***** RECORDS SUPPLIED

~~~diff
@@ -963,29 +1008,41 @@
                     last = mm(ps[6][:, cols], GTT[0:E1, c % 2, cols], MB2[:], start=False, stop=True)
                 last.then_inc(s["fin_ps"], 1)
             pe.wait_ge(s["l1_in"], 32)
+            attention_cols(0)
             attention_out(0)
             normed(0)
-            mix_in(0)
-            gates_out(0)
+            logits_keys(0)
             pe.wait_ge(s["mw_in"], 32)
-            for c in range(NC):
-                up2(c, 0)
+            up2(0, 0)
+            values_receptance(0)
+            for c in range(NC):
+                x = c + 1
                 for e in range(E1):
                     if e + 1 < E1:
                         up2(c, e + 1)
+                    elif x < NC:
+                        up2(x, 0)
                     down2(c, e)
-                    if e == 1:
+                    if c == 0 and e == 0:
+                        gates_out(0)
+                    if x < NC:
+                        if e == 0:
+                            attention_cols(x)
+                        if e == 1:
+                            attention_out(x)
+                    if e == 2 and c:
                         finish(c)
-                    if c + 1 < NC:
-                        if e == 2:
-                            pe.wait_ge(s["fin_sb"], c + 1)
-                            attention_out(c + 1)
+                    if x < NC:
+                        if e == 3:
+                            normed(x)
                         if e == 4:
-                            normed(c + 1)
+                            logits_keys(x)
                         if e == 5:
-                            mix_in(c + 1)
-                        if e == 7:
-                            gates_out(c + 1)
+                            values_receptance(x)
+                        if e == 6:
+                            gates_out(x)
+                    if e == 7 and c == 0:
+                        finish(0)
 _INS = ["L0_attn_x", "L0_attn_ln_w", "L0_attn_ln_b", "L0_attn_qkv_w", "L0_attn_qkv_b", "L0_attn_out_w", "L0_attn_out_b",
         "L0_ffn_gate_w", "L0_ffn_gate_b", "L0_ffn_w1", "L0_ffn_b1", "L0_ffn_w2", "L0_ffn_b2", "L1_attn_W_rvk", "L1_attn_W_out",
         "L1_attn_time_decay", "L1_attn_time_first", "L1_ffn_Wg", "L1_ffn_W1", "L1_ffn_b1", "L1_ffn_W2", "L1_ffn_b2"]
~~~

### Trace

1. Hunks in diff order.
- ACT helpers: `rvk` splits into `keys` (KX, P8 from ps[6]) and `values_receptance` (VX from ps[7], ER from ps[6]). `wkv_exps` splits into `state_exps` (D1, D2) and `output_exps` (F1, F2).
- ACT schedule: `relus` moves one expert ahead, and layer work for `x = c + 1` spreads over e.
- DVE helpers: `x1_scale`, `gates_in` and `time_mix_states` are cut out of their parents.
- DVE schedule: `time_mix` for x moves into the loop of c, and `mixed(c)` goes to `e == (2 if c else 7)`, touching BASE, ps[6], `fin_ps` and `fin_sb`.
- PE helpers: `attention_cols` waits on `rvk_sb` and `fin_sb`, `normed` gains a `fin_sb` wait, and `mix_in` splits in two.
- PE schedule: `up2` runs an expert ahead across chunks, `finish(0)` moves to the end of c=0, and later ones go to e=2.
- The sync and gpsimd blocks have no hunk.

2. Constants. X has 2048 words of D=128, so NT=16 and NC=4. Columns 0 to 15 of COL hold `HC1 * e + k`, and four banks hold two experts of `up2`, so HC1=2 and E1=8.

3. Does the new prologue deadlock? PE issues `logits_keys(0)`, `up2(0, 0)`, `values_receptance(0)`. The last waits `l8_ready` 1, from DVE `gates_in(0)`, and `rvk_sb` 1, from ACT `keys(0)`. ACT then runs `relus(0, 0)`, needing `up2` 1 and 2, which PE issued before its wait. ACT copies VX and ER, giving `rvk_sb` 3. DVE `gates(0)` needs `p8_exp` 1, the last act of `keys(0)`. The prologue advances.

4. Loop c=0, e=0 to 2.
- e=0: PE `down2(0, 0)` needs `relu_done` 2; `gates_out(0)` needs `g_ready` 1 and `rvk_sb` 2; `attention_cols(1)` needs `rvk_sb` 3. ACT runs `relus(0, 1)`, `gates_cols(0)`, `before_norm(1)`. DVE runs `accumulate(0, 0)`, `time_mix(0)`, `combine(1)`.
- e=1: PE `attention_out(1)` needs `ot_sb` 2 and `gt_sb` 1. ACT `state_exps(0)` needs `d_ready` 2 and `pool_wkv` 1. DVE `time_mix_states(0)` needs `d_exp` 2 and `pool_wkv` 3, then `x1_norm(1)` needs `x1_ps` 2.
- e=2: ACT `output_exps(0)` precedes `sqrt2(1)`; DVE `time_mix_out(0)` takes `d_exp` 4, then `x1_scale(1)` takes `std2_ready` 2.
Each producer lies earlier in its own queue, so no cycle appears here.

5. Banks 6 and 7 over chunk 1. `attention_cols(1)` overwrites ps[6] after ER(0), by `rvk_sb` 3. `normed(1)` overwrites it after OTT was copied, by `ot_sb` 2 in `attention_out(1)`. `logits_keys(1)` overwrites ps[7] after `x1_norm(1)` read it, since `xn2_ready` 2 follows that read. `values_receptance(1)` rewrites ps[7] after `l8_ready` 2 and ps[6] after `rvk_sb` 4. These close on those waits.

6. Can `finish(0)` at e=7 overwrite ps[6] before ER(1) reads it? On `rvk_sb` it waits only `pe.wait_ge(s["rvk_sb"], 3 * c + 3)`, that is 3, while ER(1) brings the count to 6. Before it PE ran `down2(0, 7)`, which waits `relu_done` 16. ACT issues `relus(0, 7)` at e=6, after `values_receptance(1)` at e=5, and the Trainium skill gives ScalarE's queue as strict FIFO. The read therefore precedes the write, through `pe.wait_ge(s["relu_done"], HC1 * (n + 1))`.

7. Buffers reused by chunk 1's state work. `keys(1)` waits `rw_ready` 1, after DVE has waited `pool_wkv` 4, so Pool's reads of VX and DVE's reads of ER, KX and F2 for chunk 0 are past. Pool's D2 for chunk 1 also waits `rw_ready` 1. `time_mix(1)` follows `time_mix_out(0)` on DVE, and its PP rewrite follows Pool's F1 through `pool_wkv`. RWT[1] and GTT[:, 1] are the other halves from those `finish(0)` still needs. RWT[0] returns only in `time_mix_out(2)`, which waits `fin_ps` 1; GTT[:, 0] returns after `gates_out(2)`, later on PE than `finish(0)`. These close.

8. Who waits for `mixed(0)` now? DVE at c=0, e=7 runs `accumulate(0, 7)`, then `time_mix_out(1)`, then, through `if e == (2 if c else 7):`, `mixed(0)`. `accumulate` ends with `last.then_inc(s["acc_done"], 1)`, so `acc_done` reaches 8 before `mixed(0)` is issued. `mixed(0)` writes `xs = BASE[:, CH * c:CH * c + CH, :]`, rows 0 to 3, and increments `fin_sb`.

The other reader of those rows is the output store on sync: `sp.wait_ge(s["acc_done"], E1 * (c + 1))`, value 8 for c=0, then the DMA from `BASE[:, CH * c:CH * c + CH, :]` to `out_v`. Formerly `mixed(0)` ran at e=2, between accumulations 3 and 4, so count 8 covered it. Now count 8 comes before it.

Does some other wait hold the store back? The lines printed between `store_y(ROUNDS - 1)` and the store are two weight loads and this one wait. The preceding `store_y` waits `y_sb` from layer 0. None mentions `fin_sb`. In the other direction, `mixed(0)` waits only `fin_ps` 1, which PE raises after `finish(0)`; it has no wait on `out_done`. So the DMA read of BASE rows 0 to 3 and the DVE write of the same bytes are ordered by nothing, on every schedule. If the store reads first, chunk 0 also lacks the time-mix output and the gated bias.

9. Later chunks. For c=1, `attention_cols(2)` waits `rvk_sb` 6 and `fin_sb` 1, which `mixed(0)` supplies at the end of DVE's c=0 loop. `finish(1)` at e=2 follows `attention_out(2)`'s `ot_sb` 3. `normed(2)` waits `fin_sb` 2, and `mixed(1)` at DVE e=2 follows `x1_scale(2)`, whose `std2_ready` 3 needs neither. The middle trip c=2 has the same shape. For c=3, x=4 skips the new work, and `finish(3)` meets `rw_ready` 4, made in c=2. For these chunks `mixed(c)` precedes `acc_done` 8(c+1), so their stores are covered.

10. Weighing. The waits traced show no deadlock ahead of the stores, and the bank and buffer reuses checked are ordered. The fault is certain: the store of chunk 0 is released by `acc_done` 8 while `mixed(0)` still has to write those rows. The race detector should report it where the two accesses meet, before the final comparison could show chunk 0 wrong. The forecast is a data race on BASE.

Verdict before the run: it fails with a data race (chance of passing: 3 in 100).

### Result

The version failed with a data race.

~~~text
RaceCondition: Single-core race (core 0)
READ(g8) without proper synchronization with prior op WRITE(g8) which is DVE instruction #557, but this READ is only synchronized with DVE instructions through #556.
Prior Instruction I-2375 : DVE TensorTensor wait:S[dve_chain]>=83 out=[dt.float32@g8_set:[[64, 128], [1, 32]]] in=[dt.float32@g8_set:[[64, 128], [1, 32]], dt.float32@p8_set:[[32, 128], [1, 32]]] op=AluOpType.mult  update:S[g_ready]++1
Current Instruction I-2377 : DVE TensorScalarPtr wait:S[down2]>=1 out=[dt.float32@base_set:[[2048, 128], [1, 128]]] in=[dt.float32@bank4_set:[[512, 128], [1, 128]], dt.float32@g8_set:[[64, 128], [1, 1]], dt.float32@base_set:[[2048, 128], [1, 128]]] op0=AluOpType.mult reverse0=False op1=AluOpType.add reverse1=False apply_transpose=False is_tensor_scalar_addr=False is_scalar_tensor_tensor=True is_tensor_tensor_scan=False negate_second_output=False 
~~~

**********

• _WHAT IS BEING ASKED_
Your task is to set down exactly the lines from the line containing "The version failed with a data race." to the end of the data above, including both ends.

• _WRITTEN SOLUTION_
The version failed with a data race.

~~~text
RaceCondition: Single-core race (core 0)
READ(g8) without proper synchronization with prior op WRITE(g8) which is DVE instruction #557, but this READ is only synchronized with DVE instructions through #556.
Prior Instruction I-2375 : DVE TensorTensor wait:S[dve_chain]>=83 out=[dt.float32@g8_set:[[64, 128], [1, 32]]] in=[dt.float32@g8_set:[[64, 128], [1, 32]], dt.float32@p8_set:[[32, 128], [1, 32]]] op=AluOpType.mult  update:S[g_ready]++1
Current Instruction I-2377 : DVE TensorScalarPtr wait:S[down2]>=1 out=[dt.float32@base_set:[[2048, 128], [1, 128]]] in=[dt.float32@bank4_set:[[512, 128], [1, 128]], dt.float32@g8_set:[[64, 128], [1, 1]], dt.float32@base_set:[[2048, 128], [1, 128]]] op0=AluOpType.mult reverse0=False op1=AluOpType.add reverse1=False apply_transpose=False is_tensor_scalar_addr=False is_scalar_tensor_tensor=True is_tensor_tensor_scan=False negate_second_output=False 
~~~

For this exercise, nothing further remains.